Thus, Iran will become one of the main sources of energy supplies for China. However, experts believe that such a project contradicts the current policy of official Beijing, but with increasing American pressure it becomes more and more attractive for the Chinese authorities [7]. The inclusion of such a strategically and geographically significant country like Iran fits into the logic of gaining wider `access` to the oil-rich ME, where six states in the `region` are integral members of OPEC (Organization of the Petroleum Exporting Countries) and have historically been allied with the U.S. because of their political, economic and strategic interests. For China, the need to offset U.S. economic interests in the Persian Gulf requires more states to participate in Chinese NSR, with Iran as an important stakeholder given its geographic proximity to the `region` and its uneasy relationship with the U.S. [50]. It is believed that China's NSR could facilitate international access to Iran's gas, oil and mineral deposits [43].
A Military Component of the Deal. One of a feature of the Iranian-Chinese military-technical cooperation is the fact that Beijing not only supplies ready-made weapons, but transfers a number of technologies to Iran, assists in the creation of its military-industrial complex capable of producing tactical and operational-tactical missiles, artillery systems, warships and boats [9, c. 246]. The Iranian leadership views China as one of the leading partners in military and military-technical cooperation aimed at strengthening Iran's conventional weapons and military equipment, in particular in the field of cyber weapons. After the lifting of sanctions against Iran in 2016 (in accordance with the Joint Comprehensive Plan of Action - JCPOA), it purchased 150 Chengdu J-10 fighters from China for US $ 1 billion [16].

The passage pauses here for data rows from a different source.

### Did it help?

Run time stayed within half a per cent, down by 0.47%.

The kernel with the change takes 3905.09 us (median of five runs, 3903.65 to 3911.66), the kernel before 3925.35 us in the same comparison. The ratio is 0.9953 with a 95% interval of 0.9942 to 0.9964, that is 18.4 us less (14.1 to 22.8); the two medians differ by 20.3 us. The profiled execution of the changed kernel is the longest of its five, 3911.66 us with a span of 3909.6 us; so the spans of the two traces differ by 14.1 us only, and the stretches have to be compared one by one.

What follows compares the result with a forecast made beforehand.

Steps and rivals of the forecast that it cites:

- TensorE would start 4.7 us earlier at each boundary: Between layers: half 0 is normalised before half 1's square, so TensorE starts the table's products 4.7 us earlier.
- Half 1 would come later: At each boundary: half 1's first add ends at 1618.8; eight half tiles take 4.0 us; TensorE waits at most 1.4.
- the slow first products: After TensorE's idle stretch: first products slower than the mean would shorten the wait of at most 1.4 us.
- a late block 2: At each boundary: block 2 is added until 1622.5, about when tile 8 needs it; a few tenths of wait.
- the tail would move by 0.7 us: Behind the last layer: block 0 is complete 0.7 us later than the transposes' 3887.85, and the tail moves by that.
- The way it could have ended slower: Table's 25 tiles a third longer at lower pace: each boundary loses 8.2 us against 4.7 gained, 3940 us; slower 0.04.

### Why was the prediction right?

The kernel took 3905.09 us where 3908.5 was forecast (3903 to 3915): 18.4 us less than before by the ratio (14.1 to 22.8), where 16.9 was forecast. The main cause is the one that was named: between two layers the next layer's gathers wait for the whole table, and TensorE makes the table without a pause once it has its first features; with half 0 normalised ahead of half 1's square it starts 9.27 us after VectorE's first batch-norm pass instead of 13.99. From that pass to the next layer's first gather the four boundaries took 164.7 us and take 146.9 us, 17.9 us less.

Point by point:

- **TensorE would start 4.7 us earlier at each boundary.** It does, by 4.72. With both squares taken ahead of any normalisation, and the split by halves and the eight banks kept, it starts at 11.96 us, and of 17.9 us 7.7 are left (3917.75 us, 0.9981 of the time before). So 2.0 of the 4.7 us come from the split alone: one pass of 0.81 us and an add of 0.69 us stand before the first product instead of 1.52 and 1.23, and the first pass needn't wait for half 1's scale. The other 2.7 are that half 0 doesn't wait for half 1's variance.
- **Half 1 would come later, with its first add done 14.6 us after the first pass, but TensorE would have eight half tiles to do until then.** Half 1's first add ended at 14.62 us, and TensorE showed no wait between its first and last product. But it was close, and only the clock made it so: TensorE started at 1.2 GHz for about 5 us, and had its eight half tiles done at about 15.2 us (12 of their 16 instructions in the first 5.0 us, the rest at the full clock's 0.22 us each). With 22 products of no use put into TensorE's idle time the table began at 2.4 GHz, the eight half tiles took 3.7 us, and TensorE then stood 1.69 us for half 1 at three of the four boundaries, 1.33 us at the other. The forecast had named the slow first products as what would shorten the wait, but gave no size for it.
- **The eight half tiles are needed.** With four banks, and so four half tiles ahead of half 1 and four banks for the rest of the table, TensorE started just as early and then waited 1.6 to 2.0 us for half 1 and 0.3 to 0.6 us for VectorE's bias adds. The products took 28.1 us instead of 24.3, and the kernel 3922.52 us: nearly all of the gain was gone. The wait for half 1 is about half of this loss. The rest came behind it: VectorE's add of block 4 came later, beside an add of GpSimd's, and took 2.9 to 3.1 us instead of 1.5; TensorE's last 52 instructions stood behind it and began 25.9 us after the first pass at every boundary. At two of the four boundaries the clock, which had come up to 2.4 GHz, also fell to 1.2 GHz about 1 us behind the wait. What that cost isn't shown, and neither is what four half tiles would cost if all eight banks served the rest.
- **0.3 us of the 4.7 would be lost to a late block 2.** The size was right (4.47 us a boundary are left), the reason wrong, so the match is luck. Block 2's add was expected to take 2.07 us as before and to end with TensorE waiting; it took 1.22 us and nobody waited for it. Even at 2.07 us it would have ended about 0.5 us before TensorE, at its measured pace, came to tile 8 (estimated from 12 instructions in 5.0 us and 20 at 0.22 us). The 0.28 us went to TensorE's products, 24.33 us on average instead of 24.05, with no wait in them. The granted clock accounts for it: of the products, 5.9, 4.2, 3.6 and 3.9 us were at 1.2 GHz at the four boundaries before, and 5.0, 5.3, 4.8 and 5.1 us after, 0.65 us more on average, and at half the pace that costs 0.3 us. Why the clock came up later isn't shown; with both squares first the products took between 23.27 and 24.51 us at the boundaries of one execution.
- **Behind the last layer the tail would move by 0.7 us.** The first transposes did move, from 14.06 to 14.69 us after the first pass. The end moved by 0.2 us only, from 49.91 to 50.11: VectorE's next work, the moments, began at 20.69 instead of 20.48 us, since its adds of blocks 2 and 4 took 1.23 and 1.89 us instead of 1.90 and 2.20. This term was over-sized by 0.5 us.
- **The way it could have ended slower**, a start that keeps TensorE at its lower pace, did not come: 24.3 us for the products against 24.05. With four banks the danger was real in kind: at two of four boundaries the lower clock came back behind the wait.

The new agreement includes as well China's plans to develop several ports in Iran, which will provide the Chinese side with the island of Kish or the strategically important port of Bandar-e-Jask for a long-term lease [18] and will give the green light for the deployment of 5,000 Chinese People's Liberation Army (PLA) servicemen on Iranian territory (some of them in the Persian Gulf region) with the possibility of increasing the number of personnel to guard and ensure the safety of the transit of oil, gas and petrochemical products to China. Renting a port opens up wide opportunities for China to project its naval power in the Persian Gulf [16]. A separate article provides for the joint creation of the latest weapons and plans to help Iran in the creation of ballistic missiles [17].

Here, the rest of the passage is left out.